Japanese scientists will carry out the mission in collaboration with NASA, ESA, France’s CNES, and Germany’s DLR.
MMX

ESA’s Hera Will Inspect the DART Impact

In 2022, NASA proved that humans can alter an asteroid’s path to protect Earth from a potential impact. The DART (Double Asteroid Redirection Test) spacecraft deliberately crashed into Dimorphos, changing its orbit around its partner asteroid Didymos. That was the first planetary defense experiment.
In November 2026, ESA’s Hera will arrive at Dimorphos to assess the scale of the damage. Scientists will determine the asteroid’s composition and map its internal structure.
Mission objectives:

  • Determine how the DART impact altered the asteroid.
  • Figure out where and how hard to strike an asteroid to shift it onto a desired trajectory.
  • Predict where the asteroid might travel afterward.

Hera (ESA)

BepiColombo Arrives at Mercury for a Deep Dive

BepiColombo is a joint ESA and JAXA mission designed for a detailed study of Mercury. The Sun‑closest planet remains the least-explored of the Solar System’s planets.
On November 21, 2026, the BepiColombo spacecraft will arrive at Mercury after an eight‑year journey. It will then split into two separate scientific orbiters:

  • Mercury Planetary Orbiter (MPO), built by ESA to map the surface and study the planet’s composition.
  • Mercury Magnetospheric Orbiter (Mio), built by JAXA to study Mercury’s magnetosphere.
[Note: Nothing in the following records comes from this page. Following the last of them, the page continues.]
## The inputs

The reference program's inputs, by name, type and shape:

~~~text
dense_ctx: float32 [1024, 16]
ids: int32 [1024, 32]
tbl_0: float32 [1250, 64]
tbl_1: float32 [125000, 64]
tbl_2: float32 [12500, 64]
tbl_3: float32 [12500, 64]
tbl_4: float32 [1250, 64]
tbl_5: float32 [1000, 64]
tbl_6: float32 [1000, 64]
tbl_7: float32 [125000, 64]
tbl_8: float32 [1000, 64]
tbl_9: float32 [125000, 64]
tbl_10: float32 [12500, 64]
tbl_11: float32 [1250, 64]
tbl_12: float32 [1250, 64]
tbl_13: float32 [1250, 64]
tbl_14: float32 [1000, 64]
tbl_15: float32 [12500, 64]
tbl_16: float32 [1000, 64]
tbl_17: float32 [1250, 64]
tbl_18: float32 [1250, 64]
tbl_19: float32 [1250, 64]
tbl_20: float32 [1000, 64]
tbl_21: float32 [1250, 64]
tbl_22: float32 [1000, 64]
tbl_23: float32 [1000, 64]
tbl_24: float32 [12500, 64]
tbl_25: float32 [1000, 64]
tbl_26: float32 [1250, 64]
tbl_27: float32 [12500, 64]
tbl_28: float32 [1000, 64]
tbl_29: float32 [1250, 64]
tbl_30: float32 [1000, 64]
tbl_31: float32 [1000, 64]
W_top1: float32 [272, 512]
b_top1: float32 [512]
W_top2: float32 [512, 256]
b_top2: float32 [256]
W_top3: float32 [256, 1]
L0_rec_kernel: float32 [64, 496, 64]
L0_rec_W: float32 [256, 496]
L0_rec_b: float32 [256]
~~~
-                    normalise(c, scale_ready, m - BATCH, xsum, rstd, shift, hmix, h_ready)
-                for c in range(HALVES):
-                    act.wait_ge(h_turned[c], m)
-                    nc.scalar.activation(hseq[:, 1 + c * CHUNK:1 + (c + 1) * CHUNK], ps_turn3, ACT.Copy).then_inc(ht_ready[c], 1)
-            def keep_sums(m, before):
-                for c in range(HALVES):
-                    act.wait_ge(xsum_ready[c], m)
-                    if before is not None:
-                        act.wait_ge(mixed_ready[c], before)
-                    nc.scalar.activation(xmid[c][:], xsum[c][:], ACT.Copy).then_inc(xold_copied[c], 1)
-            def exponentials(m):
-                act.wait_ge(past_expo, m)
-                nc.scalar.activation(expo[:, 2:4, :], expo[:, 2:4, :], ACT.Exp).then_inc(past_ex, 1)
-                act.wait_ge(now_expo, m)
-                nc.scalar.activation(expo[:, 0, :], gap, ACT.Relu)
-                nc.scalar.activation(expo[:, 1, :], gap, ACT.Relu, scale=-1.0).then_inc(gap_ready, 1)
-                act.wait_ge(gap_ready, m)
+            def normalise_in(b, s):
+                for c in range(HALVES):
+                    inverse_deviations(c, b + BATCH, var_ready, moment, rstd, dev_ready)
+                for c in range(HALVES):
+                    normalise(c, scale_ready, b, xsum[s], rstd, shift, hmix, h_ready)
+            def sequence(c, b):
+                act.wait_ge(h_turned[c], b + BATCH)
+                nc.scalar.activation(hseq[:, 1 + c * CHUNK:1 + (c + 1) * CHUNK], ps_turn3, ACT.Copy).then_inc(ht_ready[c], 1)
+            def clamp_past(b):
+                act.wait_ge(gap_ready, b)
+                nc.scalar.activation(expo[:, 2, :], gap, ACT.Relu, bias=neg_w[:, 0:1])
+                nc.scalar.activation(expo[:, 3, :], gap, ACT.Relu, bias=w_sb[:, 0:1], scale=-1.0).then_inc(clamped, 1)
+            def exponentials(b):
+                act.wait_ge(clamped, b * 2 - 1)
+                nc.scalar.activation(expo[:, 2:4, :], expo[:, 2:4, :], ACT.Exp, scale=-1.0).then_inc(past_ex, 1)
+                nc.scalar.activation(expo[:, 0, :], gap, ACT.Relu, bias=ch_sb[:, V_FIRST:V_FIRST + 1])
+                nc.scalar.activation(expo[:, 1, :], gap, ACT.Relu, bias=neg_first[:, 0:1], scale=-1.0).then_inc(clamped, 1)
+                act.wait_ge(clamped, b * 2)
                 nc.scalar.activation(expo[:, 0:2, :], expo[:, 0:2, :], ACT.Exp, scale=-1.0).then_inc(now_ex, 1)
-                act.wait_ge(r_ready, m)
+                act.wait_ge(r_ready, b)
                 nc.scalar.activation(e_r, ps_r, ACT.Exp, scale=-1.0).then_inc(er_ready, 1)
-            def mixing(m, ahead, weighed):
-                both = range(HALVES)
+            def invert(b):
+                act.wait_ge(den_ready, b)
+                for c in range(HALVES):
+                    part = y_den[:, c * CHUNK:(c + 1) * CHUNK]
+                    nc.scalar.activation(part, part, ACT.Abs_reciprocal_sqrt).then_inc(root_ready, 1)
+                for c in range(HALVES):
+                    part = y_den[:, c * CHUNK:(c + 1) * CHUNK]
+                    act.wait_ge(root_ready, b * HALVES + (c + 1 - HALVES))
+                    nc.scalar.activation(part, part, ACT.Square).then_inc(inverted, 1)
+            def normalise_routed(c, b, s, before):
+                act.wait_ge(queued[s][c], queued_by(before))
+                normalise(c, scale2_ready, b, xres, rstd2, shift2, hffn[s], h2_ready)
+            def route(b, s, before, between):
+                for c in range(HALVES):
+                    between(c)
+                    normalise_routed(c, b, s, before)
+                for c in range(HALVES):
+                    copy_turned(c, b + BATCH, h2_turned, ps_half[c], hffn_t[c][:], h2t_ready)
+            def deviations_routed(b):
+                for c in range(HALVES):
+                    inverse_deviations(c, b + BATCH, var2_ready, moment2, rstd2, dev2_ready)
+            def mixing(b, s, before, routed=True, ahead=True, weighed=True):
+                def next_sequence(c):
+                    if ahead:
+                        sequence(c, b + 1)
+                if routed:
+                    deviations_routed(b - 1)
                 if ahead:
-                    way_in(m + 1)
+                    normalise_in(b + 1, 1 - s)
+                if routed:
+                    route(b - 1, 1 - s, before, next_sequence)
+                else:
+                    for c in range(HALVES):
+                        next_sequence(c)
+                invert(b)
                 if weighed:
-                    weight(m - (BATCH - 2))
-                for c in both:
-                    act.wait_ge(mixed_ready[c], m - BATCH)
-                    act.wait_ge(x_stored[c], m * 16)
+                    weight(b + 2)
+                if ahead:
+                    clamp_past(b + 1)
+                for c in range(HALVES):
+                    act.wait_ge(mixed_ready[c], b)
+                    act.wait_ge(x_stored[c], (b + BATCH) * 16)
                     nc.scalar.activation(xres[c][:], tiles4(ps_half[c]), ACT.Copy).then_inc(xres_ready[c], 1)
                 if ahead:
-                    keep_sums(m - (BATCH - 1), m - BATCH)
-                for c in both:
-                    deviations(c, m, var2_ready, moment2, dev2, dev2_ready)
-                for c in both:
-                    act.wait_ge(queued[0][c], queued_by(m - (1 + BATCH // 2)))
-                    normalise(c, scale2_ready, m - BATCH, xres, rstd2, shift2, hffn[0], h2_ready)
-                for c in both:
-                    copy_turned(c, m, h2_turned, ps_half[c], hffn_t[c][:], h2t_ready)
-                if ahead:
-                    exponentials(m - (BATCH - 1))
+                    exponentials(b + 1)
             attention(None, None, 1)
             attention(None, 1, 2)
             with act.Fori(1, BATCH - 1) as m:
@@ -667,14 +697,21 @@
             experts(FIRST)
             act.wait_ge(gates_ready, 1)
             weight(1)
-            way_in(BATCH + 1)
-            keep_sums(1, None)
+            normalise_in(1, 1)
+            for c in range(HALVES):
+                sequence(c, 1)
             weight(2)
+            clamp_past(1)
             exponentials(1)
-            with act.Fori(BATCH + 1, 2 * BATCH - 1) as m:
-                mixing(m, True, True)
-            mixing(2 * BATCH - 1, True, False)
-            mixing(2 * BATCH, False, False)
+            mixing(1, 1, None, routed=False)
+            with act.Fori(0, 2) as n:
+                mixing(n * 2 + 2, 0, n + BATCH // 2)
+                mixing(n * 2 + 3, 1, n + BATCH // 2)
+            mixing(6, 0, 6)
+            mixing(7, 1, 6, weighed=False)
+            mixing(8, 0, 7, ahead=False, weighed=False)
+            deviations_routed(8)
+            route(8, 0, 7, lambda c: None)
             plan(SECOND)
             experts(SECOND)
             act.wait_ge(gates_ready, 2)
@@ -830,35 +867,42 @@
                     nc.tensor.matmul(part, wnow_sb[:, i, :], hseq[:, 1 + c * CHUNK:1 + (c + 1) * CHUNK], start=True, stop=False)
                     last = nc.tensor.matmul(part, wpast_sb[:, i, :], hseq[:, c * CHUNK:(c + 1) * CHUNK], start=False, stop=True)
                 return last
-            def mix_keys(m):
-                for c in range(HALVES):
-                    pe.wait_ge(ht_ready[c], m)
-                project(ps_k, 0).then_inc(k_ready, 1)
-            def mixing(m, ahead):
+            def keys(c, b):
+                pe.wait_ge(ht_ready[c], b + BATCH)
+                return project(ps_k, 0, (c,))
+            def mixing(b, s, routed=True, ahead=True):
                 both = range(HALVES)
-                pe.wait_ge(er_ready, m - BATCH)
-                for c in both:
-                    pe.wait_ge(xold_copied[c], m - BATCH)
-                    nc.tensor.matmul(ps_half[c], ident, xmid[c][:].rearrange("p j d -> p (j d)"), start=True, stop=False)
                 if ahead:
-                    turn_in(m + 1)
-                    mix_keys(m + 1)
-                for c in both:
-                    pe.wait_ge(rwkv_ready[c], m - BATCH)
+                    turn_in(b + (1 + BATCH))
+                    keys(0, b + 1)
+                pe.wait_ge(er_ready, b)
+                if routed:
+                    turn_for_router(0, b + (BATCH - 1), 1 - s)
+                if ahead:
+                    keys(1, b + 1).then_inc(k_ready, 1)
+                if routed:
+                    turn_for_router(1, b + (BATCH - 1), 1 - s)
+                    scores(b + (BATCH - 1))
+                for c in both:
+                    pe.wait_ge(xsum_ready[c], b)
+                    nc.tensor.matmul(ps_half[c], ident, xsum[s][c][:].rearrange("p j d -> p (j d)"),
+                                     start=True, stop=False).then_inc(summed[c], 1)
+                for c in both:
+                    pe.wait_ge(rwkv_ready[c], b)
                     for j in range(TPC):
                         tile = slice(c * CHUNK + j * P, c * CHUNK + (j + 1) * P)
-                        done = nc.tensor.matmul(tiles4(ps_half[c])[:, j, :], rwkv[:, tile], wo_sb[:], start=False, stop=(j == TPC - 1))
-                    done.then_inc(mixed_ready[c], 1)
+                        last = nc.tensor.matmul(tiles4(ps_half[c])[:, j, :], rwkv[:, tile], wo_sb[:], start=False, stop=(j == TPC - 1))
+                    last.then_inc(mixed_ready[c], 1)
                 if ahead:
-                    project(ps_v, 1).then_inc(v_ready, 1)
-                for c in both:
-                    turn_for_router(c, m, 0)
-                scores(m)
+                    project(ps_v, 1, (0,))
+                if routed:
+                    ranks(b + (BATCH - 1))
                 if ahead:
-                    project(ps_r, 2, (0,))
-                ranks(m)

According to ESA, researchers plan to focus on:

  1. The origin and evolution of Mercury: how did a planet form so close to the Sun?
  2. The magnetic field: why does Mercury have a magnetic field while Venus and Mars do not?
  3. Ice reserves: studying ice in craters at the poles that never see sunlight.
  4. Geology: investigating mysterious hollows and depressions on the surface.

BepiColombo
BepiColombo aims to improve our understanding not only of the Solar System but also of the thousands of known exoplanets that orbit close to their stars.